2020 — 2021

Building a robot that learns on its own

From zero to a DeepQ neural network trained in a custom 3D simulation.

In 2020 I had one fixed idea in my head: build a robot that would learn to move on its own. Not buy one. Build it. And teach it.

R0-BB1 was born on my desk. Cheap servos, a microcontroller, lots of tape. But the interesting part wasn't out there — it was inside: the DeepQ neural network that would control it.

Simulation first

Training a reinforcement agent in the physical world is brutal. Every mistake is broken plastic. So the first thing was to build a custom 3D simulation where the robot could fall a thousand times without consequence.

The loop was simple to describe, brutal to tune:

The agent observes its environment
Picks an action
Receives a reward (walking = +, falling = —)
Updates the weights of its network

Hundreds of thousands of iterations later, R0-BB1 started walking.

There's nothing like watching something you built making decisions on its own.

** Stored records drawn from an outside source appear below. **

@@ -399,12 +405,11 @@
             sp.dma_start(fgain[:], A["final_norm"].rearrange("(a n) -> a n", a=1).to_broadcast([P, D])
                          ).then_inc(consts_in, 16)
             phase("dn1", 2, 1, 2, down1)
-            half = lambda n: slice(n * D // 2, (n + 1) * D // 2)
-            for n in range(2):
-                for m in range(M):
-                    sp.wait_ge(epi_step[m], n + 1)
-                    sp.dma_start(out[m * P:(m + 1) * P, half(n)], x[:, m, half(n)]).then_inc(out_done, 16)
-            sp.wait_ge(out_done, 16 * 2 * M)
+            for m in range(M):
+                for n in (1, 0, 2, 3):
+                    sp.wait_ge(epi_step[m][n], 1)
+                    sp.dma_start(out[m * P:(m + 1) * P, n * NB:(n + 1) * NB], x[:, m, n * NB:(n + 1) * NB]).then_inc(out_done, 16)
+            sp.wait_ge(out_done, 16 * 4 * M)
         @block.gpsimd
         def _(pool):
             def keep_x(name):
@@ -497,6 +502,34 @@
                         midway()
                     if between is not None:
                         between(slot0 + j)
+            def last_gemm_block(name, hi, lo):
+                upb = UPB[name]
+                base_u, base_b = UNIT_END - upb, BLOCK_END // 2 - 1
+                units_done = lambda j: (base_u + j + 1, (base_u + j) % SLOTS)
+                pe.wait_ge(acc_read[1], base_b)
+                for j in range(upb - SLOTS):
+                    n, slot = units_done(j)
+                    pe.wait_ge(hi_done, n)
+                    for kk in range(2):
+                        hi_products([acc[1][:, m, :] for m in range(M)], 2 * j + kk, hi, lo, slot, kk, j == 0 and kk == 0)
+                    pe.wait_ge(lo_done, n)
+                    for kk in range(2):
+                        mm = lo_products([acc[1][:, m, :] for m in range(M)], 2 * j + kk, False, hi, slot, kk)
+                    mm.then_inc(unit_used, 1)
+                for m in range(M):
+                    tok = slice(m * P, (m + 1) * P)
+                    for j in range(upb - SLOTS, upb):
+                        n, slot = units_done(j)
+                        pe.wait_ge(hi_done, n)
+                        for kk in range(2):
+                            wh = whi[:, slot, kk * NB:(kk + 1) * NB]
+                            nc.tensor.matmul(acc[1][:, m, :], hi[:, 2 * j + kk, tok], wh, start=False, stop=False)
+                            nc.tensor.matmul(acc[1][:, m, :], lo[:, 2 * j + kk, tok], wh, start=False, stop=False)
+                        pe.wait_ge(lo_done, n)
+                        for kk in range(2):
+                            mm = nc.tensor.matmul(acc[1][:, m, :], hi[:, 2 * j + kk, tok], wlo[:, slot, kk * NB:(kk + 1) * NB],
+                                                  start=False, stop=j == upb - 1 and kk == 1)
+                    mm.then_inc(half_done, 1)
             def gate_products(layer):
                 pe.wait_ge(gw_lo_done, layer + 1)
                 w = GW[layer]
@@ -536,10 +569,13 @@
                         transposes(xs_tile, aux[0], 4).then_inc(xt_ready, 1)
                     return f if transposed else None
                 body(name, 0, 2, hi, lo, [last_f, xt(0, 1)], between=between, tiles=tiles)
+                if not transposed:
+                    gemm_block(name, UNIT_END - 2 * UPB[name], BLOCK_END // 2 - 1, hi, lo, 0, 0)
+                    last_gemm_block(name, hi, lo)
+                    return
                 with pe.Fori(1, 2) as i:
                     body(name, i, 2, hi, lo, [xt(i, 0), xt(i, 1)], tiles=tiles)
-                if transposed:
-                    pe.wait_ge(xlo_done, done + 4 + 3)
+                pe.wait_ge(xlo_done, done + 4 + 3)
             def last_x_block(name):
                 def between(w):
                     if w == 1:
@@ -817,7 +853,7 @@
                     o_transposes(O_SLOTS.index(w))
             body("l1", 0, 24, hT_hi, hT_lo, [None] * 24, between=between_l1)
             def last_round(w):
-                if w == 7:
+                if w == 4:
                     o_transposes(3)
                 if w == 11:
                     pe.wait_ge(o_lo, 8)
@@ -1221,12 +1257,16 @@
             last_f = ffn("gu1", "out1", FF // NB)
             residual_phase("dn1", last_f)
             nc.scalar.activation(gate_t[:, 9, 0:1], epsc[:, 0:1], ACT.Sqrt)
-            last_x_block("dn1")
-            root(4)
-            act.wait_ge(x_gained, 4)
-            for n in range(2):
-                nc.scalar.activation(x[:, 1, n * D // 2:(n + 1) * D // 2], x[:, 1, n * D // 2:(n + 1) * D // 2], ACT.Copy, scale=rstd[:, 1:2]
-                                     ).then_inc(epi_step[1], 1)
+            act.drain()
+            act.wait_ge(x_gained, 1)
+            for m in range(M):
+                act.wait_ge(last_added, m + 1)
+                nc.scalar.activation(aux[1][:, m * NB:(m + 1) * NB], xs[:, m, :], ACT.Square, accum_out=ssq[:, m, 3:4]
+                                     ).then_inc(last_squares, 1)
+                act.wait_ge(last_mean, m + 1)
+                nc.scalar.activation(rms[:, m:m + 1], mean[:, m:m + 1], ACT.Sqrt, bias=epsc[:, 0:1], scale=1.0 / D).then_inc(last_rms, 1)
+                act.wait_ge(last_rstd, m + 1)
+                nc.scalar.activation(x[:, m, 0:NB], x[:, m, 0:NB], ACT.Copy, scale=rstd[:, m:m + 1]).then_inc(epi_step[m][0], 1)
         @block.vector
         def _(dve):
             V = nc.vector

R0-BB2: the second generation

In 2021 came R0-BB2. Better hardware, finer sensors, and a model trained on a simulation dataset 10x larger. But the important lesson was different: the detail of the simulated environment matters more than the complexity of the model.

What I took away

Systems that learn are a conversation between you and the machine, not a procedure
Patience to iterate pays more than speed to code
The difference between a project that works and one that doesn't is the quality of the simulation

This project brought me into applied AI the only honest way: breaking things until they stopped breaking.